Liustrovaite Viktorija, Ratautaite Vilma, Ramanaviciene Almira, Ramanavicius Arunas
NanoTechnas - Center of Nanotechnology and Materials Science, Institute of Chemistry, Faculty of Chemistry and Geosciences, Vilnius University (VU), Naugarduko St. 24, LT-03225, Vilnius, Lithuania; Department of Physical Chemistry, Institute of Chemistry, Faculty of Chemistry and Geosciences, Vilnius University (VU), Naugarduko St. 24, LT-03225, Vilnius, Lithuania.
Department of Physical Chemistry, Institute of Chemistry, Faculty of Chemistry and Geosciences, Vilnius University (VU), Naugarduko St. 24, LT-03225, Vilnius, Lithuania; Department of Nanotechnology, State Research Institute Center for Physical and Technological Sciences (FTMC), Sauletekio Ave. 3, LT-10257, Vilnius, Lithuania.
Biosens Bioelectron. 2025 Mar 15;272:117092. doi: 10.1016/j.bios.2024.117092. Epub 2024 Dec 29.
Herein, we report the development and characterisation of an electrochemical biosensor with a polypyrrole (Ppy)-based molecularly imprinted polymer (MIP) for the serological detection of the recombinant nucleocapsid protein of SARS-CoV-2 (rN).
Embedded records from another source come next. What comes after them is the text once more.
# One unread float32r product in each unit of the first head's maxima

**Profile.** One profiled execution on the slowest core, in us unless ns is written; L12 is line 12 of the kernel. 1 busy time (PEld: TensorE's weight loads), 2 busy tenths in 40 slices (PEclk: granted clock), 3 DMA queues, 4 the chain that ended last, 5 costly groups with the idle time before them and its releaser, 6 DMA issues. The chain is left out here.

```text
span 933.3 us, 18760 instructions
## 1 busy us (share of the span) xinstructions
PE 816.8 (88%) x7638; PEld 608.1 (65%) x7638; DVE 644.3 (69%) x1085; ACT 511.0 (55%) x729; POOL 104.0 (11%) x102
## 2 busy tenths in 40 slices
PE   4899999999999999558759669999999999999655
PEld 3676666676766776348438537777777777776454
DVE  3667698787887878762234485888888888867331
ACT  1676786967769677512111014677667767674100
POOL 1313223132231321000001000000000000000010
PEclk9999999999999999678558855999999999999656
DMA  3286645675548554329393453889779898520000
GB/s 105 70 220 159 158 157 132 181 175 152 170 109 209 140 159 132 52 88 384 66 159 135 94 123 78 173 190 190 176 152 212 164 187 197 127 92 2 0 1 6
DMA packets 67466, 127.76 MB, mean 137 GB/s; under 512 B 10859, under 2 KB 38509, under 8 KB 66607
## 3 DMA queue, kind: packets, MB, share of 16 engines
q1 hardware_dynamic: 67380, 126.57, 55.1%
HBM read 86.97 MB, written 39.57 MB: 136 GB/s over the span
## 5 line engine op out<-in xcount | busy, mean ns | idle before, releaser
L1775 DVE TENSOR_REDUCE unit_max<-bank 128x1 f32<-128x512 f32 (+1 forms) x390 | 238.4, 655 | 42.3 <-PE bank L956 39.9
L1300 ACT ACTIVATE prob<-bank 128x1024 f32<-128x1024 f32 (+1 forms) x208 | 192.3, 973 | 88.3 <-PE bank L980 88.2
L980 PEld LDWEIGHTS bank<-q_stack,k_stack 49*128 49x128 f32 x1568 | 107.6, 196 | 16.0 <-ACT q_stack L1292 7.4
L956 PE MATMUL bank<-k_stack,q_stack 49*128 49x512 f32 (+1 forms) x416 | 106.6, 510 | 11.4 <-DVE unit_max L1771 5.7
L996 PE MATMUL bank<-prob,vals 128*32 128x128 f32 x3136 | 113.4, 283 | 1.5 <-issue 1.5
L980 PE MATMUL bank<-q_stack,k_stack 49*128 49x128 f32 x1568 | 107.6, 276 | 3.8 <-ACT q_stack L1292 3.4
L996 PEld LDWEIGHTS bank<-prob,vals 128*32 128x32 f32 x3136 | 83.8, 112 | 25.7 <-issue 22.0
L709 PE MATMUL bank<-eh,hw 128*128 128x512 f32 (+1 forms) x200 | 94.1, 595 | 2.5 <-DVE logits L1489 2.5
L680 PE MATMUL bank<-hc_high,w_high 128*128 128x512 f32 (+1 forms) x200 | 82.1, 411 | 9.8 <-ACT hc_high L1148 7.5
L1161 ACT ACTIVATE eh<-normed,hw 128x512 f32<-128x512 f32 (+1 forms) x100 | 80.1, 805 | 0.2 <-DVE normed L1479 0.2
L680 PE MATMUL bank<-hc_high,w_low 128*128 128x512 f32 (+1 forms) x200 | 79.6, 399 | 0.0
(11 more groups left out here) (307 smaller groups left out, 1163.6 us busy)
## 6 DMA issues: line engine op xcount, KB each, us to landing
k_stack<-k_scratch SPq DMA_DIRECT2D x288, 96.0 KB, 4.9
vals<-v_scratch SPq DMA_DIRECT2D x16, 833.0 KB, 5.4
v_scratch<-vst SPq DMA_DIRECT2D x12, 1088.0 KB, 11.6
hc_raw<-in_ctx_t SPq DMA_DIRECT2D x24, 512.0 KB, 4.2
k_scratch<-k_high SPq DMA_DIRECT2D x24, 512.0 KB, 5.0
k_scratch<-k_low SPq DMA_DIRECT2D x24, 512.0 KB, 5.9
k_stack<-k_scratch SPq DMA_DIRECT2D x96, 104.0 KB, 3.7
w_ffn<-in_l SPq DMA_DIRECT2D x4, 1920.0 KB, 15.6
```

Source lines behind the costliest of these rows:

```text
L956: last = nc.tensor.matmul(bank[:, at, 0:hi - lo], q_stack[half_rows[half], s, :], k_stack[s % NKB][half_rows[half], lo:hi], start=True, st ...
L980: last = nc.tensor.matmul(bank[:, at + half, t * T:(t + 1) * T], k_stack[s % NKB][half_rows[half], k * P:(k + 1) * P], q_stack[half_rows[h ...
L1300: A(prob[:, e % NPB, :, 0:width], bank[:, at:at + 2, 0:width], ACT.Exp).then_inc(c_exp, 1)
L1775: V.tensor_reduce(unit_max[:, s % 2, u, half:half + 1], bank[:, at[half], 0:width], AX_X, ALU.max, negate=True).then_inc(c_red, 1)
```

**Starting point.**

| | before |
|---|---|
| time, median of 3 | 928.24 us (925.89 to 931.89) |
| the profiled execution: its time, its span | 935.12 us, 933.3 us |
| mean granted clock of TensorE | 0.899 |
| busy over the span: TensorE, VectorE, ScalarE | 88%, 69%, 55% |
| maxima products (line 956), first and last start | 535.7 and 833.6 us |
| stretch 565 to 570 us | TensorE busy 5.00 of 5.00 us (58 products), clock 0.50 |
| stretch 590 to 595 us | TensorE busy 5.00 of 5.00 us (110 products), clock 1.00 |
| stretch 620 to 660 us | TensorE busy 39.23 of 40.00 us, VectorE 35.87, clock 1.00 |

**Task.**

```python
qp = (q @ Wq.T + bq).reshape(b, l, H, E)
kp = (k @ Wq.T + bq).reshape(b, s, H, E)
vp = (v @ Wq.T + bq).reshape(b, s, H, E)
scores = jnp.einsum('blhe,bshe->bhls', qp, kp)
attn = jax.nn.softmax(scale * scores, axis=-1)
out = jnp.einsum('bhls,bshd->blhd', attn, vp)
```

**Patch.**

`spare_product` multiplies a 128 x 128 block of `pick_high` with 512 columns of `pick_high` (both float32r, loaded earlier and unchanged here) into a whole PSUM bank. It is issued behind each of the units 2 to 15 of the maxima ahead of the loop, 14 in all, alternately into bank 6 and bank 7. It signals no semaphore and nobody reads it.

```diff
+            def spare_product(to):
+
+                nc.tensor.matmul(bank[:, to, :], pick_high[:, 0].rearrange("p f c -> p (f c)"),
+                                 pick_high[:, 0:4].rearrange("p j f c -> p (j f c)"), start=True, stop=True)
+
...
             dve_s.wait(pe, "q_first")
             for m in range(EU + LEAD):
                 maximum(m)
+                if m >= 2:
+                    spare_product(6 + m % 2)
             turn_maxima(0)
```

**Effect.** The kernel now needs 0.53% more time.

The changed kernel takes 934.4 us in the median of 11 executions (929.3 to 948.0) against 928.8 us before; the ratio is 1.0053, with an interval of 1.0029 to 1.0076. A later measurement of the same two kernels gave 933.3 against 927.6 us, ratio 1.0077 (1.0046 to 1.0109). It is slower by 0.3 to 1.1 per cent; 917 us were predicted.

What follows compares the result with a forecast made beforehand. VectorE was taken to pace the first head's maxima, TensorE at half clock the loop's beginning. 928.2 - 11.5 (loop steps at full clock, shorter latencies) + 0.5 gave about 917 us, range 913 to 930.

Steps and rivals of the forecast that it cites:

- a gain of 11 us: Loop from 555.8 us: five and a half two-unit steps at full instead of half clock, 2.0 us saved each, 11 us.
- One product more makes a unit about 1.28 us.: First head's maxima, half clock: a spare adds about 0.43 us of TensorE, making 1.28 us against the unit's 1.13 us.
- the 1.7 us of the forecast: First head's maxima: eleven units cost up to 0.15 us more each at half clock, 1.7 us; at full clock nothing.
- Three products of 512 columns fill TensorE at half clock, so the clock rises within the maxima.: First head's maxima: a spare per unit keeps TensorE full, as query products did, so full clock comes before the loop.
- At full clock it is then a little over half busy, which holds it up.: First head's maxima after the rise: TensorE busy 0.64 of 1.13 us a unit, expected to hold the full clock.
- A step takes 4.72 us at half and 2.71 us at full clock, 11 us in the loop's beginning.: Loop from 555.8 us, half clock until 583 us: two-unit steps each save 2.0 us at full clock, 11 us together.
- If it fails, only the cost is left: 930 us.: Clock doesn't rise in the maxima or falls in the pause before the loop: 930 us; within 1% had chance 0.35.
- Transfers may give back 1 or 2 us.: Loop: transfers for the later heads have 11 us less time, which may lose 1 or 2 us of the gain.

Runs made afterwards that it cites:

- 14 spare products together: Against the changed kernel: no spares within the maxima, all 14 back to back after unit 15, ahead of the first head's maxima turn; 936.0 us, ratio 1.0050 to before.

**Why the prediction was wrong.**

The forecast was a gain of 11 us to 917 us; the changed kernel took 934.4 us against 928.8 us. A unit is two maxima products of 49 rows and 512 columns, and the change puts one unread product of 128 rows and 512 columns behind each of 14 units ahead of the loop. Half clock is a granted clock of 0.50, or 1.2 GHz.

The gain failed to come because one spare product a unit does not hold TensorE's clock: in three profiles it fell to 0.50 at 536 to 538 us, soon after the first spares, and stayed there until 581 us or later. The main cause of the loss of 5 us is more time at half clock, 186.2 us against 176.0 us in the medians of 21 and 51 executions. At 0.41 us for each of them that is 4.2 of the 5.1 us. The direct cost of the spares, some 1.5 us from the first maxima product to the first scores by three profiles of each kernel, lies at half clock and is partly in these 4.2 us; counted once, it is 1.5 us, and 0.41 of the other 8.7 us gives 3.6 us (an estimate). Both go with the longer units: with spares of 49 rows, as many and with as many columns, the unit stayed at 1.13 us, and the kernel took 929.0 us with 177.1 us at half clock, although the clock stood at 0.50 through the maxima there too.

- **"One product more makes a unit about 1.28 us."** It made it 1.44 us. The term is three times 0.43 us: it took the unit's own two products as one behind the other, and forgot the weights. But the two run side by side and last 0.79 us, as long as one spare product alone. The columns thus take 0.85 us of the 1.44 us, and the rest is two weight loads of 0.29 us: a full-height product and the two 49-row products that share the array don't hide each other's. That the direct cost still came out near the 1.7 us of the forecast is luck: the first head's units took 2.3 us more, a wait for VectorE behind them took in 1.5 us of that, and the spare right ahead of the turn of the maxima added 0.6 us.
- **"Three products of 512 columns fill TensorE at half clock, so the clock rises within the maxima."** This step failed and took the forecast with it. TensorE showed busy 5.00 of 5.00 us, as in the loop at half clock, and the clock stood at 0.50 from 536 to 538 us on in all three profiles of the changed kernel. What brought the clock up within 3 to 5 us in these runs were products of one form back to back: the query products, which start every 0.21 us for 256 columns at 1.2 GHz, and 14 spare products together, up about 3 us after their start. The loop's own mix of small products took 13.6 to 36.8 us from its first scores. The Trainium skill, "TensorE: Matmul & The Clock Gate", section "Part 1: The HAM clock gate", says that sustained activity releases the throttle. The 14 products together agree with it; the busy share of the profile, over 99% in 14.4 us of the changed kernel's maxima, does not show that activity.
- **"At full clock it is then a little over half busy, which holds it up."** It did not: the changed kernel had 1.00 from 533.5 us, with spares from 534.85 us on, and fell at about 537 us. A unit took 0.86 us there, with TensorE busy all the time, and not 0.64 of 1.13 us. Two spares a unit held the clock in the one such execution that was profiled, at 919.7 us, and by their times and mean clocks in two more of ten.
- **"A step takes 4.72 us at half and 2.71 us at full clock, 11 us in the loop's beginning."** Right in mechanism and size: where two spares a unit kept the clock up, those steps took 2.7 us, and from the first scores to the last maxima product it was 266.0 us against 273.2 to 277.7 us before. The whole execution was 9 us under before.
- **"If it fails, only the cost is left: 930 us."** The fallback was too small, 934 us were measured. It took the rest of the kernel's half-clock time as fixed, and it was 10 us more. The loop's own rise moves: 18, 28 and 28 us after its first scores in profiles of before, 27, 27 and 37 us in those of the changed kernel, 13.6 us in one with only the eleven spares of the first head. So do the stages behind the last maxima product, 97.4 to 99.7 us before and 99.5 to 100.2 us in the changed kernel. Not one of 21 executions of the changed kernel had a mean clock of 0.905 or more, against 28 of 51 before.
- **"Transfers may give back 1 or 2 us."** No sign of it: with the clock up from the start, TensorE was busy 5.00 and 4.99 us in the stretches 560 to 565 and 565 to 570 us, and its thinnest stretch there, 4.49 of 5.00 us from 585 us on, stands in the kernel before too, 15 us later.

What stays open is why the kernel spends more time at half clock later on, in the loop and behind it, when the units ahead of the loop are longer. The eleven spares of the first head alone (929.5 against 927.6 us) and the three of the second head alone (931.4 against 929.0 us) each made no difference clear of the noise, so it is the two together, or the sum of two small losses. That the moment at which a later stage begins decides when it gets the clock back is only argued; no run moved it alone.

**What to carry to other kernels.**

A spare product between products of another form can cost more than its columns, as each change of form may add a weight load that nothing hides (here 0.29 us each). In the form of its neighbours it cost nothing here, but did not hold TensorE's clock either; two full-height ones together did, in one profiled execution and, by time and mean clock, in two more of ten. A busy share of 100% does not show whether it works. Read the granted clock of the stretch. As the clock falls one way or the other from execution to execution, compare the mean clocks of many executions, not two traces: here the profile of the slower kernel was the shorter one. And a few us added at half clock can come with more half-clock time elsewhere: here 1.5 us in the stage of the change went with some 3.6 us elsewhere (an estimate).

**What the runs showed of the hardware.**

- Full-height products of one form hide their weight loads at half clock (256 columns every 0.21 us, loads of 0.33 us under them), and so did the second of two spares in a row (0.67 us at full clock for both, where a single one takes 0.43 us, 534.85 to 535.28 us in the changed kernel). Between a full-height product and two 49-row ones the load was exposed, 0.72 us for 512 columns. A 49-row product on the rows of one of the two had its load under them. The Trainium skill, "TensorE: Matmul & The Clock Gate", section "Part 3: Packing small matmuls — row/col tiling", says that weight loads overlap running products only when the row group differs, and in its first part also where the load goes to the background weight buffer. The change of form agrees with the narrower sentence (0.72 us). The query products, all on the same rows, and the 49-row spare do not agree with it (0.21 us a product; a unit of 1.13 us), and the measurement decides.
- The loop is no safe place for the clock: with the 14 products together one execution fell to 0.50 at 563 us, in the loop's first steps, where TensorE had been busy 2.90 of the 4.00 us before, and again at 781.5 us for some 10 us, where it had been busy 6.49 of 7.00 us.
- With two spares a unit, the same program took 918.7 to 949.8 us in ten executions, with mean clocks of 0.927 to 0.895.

The electrochemical biosensor utilises a Ppy-based MIP formed on a self-assembled monolayer (SAM) at the gold interface to enhance Ppy layer stability on the screen-printed electrode (SPE). Electrochemical impedance spectroscopy (EIS) and square wave voltammetry (SWV) were employed for the electrochemical characterisation of screen-printed gold electrodes (SPGEs) modified with MIP or non-imprinted polymer (NIP) layers. Removing the rN protein template from the MIP layer increased electron transfer and decreased impedance, indicating the specificity of molecular imprinting. The electrochemical biosensor with a Ppy-based MIP exhibited higher sensitivity than the NIP counterpart, demonstrating its potential for selective rN protein detection. The limit of detection 0.4 nM and 0.2 nM and the limit of quantification 1.3 nM and 0.66 nM values obtained through SWV and EIS, respectively, highlight the biosensor's ability to detect low target protein concentrations. The specificity test confirmed minimal nonspecific binding, reinforcing the reliability of the novel electrochemical sensor with a Ppy-based MIP.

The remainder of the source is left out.